The job is to find each line of the records below that includes the word "append" and copy it.

Source material Start Marker

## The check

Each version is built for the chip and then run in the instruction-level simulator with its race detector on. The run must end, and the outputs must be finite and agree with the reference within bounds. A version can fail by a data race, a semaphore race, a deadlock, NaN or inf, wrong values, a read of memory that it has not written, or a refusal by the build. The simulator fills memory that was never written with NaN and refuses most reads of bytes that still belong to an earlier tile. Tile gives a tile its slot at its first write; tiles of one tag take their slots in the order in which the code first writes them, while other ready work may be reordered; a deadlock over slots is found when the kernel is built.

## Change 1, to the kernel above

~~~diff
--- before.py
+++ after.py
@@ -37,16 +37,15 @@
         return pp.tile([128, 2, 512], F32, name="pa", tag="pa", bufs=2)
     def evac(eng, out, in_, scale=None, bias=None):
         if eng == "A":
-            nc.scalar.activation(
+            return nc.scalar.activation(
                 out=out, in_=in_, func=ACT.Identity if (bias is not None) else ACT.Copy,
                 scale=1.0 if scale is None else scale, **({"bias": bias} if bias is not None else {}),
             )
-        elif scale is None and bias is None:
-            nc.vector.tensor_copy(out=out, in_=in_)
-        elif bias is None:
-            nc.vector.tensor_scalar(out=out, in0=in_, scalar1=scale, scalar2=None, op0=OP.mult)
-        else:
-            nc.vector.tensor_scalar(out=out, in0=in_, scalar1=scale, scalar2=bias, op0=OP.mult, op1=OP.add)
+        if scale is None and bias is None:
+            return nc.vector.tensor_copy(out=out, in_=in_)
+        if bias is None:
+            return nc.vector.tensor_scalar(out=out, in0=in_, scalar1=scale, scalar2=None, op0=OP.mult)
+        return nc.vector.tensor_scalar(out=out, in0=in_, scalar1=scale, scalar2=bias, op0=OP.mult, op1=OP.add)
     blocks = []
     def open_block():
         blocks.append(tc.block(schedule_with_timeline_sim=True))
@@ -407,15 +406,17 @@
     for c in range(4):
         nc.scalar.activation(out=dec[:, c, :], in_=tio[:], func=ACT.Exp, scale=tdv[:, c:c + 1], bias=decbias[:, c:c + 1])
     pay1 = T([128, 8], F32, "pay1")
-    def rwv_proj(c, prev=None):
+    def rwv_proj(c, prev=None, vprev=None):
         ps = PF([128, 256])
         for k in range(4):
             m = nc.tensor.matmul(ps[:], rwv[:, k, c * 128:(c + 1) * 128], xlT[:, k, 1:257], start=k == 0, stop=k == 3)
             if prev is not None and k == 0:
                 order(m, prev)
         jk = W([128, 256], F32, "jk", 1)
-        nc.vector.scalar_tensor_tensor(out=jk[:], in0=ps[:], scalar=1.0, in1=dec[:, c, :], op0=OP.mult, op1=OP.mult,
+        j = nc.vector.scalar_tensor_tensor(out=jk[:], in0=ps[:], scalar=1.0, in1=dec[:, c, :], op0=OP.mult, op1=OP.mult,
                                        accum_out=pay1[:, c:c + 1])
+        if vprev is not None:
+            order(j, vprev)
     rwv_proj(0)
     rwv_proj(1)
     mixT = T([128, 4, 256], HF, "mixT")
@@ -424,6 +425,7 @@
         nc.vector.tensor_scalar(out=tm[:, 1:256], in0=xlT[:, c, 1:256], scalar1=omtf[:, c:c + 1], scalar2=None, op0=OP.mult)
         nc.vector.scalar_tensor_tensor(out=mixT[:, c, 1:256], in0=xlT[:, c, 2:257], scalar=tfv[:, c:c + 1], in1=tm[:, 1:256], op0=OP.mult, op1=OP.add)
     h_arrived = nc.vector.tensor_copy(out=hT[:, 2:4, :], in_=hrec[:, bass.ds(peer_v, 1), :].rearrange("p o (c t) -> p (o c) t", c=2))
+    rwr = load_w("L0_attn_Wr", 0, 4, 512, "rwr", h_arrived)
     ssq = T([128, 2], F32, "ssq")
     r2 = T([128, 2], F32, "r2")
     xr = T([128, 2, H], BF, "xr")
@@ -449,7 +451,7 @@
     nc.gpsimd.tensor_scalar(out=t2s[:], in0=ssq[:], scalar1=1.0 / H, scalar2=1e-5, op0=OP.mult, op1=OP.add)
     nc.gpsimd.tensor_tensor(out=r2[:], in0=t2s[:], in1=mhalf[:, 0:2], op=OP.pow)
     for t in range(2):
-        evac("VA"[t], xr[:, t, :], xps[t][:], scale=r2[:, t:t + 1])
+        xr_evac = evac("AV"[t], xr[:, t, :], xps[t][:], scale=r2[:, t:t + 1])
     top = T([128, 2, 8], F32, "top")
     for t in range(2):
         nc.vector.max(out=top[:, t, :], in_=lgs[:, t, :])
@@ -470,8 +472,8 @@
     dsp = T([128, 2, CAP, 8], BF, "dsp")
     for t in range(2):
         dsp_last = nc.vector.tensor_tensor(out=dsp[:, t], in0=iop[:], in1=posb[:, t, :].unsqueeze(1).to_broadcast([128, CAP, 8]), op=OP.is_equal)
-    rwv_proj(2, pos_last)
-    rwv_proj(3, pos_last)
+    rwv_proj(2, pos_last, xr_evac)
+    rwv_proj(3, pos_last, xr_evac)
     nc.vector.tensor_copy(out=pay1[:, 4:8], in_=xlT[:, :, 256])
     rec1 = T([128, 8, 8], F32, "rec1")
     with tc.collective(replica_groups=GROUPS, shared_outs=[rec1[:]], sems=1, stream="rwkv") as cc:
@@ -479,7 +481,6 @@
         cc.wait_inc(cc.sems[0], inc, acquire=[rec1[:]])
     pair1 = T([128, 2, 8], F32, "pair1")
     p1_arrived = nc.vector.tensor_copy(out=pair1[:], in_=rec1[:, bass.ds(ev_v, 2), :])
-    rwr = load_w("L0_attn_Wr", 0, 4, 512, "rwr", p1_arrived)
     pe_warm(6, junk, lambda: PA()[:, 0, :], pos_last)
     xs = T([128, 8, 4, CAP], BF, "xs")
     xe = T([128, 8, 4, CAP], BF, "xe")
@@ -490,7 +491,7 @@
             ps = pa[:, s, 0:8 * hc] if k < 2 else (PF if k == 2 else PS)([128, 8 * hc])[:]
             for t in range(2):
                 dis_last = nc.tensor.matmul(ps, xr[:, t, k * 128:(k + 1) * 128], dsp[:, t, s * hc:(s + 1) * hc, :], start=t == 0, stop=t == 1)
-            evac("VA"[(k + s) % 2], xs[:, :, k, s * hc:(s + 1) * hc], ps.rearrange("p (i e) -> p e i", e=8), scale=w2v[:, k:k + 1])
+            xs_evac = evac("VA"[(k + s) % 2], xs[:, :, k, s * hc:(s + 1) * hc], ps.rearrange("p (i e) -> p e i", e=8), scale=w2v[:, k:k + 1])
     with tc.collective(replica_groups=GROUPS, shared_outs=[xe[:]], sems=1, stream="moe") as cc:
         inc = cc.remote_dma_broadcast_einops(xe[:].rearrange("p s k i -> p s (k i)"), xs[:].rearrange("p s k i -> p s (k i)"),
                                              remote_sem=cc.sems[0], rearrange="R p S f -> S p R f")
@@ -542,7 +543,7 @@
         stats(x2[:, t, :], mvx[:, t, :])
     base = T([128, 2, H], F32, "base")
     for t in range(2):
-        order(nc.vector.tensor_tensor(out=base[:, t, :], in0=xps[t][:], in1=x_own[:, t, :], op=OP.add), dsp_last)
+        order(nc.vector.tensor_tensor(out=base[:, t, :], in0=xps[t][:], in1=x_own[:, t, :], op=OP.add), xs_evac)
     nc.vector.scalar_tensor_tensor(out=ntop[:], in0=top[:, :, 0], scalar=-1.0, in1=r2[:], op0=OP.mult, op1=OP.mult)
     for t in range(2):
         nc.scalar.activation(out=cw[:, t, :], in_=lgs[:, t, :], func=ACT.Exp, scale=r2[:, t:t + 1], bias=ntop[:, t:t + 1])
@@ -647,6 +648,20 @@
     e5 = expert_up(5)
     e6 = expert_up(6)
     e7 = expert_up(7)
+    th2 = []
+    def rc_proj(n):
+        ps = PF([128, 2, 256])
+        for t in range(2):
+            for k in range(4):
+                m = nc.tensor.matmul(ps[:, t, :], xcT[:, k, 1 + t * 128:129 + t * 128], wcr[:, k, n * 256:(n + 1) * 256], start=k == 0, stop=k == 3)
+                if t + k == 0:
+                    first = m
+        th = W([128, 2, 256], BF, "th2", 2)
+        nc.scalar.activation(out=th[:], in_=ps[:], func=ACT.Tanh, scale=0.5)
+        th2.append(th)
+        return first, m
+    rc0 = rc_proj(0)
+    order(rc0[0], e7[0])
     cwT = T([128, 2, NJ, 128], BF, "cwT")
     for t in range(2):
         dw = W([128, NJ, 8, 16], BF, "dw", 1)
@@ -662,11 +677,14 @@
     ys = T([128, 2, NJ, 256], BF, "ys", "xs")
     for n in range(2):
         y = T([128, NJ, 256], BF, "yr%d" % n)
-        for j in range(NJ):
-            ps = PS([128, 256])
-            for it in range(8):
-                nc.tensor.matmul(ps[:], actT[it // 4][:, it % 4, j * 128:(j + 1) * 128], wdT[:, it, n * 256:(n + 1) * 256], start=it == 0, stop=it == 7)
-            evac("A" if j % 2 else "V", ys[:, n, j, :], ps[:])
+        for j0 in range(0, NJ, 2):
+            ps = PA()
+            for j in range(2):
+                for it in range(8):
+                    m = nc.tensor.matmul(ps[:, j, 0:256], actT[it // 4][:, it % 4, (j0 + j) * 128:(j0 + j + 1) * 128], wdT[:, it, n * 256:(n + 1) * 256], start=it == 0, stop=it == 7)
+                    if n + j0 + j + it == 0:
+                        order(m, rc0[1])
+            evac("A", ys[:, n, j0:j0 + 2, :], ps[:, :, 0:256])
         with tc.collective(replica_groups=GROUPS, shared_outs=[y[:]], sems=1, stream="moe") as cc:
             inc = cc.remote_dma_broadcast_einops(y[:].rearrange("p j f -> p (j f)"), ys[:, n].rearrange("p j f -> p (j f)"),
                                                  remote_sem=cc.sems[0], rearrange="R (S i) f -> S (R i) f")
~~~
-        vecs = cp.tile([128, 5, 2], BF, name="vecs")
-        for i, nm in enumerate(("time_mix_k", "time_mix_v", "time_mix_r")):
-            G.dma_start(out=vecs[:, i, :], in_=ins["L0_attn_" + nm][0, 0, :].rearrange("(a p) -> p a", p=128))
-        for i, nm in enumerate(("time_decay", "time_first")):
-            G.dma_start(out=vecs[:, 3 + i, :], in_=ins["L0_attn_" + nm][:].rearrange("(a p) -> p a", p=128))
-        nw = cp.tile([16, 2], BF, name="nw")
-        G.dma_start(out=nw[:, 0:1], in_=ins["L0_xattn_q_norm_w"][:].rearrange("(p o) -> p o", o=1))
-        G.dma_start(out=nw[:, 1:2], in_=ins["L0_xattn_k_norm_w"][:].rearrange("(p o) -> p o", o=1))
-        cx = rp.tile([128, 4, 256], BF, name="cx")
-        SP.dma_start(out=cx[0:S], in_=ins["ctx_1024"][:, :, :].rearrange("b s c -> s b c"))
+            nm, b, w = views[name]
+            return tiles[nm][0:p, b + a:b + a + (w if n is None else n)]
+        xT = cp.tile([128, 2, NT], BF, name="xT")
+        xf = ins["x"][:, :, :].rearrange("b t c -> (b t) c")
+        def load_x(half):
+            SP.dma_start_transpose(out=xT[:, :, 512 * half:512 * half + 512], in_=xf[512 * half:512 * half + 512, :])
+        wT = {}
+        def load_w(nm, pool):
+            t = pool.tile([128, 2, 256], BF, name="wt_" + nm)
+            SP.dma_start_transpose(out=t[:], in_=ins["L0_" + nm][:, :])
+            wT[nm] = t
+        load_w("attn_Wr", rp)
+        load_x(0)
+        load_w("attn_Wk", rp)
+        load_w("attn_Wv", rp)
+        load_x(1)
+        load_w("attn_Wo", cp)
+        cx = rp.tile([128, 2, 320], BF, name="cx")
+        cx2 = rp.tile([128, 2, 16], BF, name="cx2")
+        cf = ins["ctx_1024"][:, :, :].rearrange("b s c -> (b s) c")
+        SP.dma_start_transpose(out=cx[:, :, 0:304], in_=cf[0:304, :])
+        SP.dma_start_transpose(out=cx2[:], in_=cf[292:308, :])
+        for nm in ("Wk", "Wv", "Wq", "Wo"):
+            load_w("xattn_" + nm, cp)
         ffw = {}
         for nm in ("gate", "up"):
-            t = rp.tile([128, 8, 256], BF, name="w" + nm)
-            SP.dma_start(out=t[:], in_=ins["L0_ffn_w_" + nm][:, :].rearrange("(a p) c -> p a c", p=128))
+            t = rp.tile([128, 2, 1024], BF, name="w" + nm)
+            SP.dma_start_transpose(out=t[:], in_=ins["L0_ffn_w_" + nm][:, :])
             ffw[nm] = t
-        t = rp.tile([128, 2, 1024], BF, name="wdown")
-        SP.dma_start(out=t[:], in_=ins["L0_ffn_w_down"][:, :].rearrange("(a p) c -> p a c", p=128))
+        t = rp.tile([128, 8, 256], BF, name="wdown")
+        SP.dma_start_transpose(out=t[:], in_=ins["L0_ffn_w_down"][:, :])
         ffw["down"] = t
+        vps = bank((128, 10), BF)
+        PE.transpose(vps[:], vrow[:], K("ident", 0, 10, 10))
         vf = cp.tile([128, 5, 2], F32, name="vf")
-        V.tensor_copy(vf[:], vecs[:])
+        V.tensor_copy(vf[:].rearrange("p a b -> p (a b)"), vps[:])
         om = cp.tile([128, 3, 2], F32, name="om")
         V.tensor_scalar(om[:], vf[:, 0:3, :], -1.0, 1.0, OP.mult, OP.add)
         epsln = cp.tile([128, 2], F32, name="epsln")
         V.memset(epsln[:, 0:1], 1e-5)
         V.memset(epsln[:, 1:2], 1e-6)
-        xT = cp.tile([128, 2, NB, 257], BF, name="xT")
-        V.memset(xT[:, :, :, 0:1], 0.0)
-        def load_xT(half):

Source material End Marker

*Written reply*
         blocks.append(tc.block(schedule_with_timeline_sim=True))
+        th2.append(th)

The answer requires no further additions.